As an industry-standard PCIe adapter, the DragonFly VSA offers a turn-key appliance-on-a-card that fits seamlessly into all commercially available rack-mount servers and operates system-independently.

Its distributed host I/O cache employs a two-level cache for very low-latency and high-burst throughput. The two levels comprise a Level 1 non-volatile DRAM cache and a Level 2 cache created from off-the-shelf commodity solid-state drives (SSDs). Marvell says that the cache is storage protocol-agnostic and can be configured to serve as a data cache for DAS, SAN or NAS arrays.Expected to ship in limited quantities in the third quarter, the solution is built around the company's HyperScale technology, and its multiprotocol storage caching supports Network File System (NFS), iSCSI, Fibre Channel, Fibre Channel over Ethernet and SCSI DAS.

Taneja sees VMware shops jumping at DragonFly. "All the low-hanging fruit, the less-than-mission-critical applications, have all been virtualized. What's left to do is all of the mission-critical applications. The No. 1 reason why they haven't been doing this is I/O."

He says that IT pros have been telling him for the last two years that they love VMware and average 30 percent virtualization of their applications, but would virtualize their mission-critical apps "over my dead body. This kind of product is going to make those customers, after they test it out and satisfy themselves it's rock-solid, take that 30 percent and double it to 60 percent." And while this isn't just a VMware problem, Taneja says, the other hypervisor vendors--Citrix and Microsoft--haven't gone far enough to run into this I/O problem.

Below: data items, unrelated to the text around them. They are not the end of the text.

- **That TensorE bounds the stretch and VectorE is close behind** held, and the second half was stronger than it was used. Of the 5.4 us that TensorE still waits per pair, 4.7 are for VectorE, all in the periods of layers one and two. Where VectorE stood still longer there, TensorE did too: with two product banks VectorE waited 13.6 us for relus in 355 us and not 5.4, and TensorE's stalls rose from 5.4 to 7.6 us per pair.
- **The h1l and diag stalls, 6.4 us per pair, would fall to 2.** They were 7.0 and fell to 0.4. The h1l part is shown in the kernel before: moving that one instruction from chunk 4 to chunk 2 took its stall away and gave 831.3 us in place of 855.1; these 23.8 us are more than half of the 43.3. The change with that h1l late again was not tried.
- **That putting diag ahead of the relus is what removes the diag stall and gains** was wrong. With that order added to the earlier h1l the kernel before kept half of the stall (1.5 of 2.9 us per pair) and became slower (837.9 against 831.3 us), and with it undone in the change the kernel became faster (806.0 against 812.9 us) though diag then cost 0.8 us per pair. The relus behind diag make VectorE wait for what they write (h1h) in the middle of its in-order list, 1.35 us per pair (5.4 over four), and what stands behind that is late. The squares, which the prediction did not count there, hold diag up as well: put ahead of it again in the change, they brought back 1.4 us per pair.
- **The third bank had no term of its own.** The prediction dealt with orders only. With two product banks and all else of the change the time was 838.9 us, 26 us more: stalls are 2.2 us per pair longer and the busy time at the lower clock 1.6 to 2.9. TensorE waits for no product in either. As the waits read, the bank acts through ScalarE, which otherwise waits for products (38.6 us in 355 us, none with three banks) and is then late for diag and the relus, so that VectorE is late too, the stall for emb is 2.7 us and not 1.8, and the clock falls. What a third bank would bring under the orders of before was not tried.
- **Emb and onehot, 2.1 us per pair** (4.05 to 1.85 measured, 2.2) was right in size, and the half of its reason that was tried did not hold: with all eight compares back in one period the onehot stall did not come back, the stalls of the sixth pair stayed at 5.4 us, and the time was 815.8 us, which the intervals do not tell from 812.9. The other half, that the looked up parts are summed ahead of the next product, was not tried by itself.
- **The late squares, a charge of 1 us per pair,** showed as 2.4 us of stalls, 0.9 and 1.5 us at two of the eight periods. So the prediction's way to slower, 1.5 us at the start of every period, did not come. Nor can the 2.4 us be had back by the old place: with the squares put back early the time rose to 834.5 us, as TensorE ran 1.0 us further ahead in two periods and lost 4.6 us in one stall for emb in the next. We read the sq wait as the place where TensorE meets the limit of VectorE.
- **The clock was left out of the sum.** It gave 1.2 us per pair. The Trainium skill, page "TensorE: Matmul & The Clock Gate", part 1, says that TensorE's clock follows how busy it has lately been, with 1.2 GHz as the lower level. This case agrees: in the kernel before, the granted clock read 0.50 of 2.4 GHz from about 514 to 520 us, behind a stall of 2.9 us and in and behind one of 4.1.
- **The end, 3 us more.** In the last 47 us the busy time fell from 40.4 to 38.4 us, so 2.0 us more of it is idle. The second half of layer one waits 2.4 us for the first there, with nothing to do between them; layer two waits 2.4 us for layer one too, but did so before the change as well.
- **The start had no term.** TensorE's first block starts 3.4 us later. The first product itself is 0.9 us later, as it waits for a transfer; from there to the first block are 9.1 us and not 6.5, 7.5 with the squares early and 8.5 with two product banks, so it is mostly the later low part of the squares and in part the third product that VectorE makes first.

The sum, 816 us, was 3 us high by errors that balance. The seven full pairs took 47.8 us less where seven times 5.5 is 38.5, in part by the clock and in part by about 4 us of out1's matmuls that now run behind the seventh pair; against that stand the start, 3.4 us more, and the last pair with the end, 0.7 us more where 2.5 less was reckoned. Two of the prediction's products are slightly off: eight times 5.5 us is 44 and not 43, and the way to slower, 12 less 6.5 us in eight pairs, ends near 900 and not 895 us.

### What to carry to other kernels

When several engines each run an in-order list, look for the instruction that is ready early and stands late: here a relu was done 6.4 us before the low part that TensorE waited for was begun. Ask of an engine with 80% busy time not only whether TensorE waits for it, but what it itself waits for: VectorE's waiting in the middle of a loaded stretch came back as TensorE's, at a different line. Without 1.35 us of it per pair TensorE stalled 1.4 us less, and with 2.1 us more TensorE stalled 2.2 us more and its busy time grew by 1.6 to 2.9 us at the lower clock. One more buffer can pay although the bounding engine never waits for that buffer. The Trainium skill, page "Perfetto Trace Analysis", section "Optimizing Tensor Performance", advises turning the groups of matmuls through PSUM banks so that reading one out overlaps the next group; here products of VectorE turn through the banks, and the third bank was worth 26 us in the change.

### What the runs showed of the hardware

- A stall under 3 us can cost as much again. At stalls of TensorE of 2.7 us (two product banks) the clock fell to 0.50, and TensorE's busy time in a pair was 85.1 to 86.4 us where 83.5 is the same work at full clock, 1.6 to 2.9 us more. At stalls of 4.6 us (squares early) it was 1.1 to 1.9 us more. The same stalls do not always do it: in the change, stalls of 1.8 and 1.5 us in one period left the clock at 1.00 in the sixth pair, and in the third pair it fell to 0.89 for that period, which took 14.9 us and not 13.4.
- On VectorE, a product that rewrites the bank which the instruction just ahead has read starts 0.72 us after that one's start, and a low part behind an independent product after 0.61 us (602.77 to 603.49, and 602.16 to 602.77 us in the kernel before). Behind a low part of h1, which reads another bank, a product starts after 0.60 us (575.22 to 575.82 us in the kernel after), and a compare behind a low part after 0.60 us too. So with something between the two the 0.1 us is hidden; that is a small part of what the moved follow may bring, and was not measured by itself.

The storage vendors aren't going to like DragonFly and similar offerings because they will impact the typical I/O problem response--just throw more storage at it, says Taneja. On the other hand, they're used to seeing these types of disruptions so they will adjust, he says. He thinks the server vendors will be happy because the card is going into their slot and it makes the server more powerful.